Cathi died in the spring of 2000 of liver disease.  She left behind her husband, her beautiful young daughter, and her grieving family and friends. I had seldom been dealt such a direct blow as the news of her parting.  With Cathi passed one of the sureties of my life.  Until then I had little idea of how death, that terrible separation, could hurt.  I was reminded, too, of an incident that happened in the ‘90s just before my graduation.  Cathi and I were walking toward one of the campus parking lots when she suddenly stopped.
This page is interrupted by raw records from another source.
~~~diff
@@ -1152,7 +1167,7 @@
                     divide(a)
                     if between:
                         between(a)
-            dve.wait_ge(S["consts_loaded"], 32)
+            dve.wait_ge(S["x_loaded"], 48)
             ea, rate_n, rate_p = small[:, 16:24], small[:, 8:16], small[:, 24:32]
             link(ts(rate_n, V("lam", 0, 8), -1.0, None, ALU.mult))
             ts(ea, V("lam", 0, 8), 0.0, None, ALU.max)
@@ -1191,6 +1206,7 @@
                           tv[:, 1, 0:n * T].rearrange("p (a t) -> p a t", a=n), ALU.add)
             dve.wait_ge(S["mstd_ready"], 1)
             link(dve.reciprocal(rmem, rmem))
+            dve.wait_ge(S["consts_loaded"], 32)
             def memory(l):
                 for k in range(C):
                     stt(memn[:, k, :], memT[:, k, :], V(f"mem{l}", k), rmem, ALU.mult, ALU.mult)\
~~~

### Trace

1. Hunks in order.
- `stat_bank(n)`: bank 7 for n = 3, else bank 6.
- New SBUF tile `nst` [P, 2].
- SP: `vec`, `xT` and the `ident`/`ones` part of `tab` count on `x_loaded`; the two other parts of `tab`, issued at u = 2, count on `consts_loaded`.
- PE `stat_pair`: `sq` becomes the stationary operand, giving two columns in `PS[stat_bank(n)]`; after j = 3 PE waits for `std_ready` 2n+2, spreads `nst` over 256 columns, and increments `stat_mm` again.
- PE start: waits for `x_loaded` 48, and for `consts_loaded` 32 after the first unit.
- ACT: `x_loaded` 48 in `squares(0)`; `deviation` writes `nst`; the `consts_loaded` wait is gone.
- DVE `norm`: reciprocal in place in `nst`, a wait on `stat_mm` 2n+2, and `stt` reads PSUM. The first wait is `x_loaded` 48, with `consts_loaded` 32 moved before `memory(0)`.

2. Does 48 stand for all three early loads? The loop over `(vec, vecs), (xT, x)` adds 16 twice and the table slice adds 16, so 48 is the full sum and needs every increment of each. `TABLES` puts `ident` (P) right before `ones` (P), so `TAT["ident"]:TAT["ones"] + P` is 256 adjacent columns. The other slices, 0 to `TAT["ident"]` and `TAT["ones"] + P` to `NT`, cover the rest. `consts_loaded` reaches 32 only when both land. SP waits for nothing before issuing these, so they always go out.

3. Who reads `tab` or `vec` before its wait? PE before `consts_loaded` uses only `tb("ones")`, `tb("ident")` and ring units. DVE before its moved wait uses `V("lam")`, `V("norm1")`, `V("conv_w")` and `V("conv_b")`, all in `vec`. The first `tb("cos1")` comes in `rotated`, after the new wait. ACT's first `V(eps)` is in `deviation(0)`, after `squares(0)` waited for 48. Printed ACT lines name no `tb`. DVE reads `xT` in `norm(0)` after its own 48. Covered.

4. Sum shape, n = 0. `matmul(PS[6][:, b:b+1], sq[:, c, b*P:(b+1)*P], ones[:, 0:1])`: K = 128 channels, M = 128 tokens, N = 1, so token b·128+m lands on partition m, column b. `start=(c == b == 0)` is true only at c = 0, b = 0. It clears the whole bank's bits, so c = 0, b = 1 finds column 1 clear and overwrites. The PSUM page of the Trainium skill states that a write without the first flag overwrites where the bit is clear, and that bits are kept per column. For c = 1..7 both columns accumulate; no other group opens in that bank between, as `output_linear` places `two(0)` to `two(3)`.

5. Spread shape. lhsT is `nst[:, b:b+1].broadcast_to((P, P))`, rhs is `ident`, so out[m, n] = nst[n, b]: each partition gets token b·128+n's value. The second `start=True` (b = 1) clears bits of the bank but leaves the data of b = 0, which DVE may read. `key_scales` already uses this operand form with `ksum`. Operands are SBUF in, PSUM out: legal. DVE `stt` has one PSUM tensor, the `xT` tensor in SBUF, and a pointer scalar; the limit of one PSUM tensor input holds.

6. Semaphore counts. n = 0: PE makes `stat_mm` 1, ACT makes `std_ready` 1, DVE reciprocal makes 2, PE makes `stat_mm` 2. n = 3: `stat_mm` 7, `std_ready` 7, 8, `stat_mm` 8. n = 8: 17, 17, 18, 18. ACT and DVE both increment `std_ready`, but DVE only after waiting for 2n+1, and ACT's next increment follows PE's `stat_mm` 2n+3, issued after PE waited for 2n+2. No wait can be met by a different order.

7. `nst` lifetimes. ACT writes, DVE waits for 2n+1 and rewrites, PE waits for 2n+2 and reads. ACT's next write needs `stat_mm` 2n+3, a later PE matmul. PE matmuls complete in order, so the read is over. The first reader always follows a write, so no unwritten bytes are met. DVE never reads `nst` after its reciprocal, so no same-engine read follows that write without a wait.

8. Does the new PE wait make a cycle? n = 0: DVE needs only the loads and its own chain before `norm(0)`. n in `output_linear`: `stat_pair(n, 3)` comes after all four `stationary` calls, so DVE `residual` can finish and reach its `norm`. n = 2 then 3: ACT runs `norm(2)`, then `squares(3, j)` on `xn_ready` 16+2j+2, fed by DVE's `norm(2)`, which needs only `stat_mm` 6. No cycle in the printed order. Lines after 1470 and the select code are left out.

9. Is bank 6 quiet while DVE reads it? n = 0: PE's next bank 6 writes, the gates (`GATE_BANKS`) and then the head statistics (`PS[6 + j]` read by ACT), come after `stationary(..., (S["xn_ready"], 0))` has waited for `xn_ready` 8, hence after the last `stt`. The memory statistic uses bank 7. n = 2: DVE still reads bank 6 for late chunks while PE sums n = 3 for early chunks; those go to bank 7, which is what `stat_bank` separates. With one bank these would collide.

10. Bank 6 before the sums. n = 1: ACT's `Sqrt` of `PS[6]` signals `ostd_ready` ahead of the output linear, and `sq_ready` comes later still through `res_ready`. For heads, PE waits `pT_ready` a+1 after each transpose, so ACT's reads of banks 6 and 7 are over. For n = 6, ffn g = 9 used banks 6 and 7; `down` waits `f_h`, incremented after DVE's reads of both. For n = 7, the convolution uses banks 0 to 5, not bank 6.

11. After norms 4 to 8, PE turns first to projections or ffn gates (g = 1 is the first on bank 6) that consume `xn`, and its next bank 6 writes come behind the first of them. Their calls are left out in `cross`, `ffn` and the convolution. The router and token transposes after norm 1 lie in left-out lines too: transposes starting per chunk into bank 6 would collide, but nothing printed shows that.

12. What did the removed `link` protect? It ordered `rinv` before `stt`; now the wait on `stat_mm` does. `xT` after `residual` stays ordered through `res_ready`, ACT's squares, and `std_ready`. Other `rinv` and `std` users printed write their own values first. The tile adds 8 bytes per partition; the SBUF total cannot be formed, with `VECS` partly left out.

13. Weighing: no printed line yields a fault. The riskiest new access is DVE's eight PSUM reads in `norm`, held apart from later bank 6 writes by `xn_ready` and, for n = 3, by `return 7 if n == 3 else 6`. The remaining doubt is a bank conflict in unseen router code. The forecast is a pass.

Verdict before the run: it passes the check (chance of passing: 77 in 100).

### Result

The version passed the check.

She grew pale, told me she felt ill, and stretched out beneath a tree in an attempt to recover herself.  In another moment the poor child was sick, and I did what I could to nurse her through the episode, which admittedly was not much, since I am only a clumsy male.in these matters.  Afterwards she felt better.  I offered to walk her up to the school infirmary, but she was determined to go home.  I took her books then and we slowly made our way toward her car.  “I won’t forget this,” she said, as if making a promise.  And I believed her. Certainly I didn’t forget it, At the time of her death, I recalled what had happened with a particular pang of recognition and wondered if it was not a sign of the disease that was to take her.

 

I think about Cathi often now.  After five years, her lively voice and graceful ways still flood into my memory on the least pretext, and sometimes on no pretext.  They are just there, especially in the night when thoughts and memories come on their own.  Sometimes then, with her features before me almost as they were in life, I ask a question, though I don’t know whether it is to Cathi or to my memory of her or to my own pained self. “Oh, Cathi,” I say helplessly. “Why couldn’t Life have held on to you with the same passion and devotion with which you held on to her?” I suspect I will never know the answer.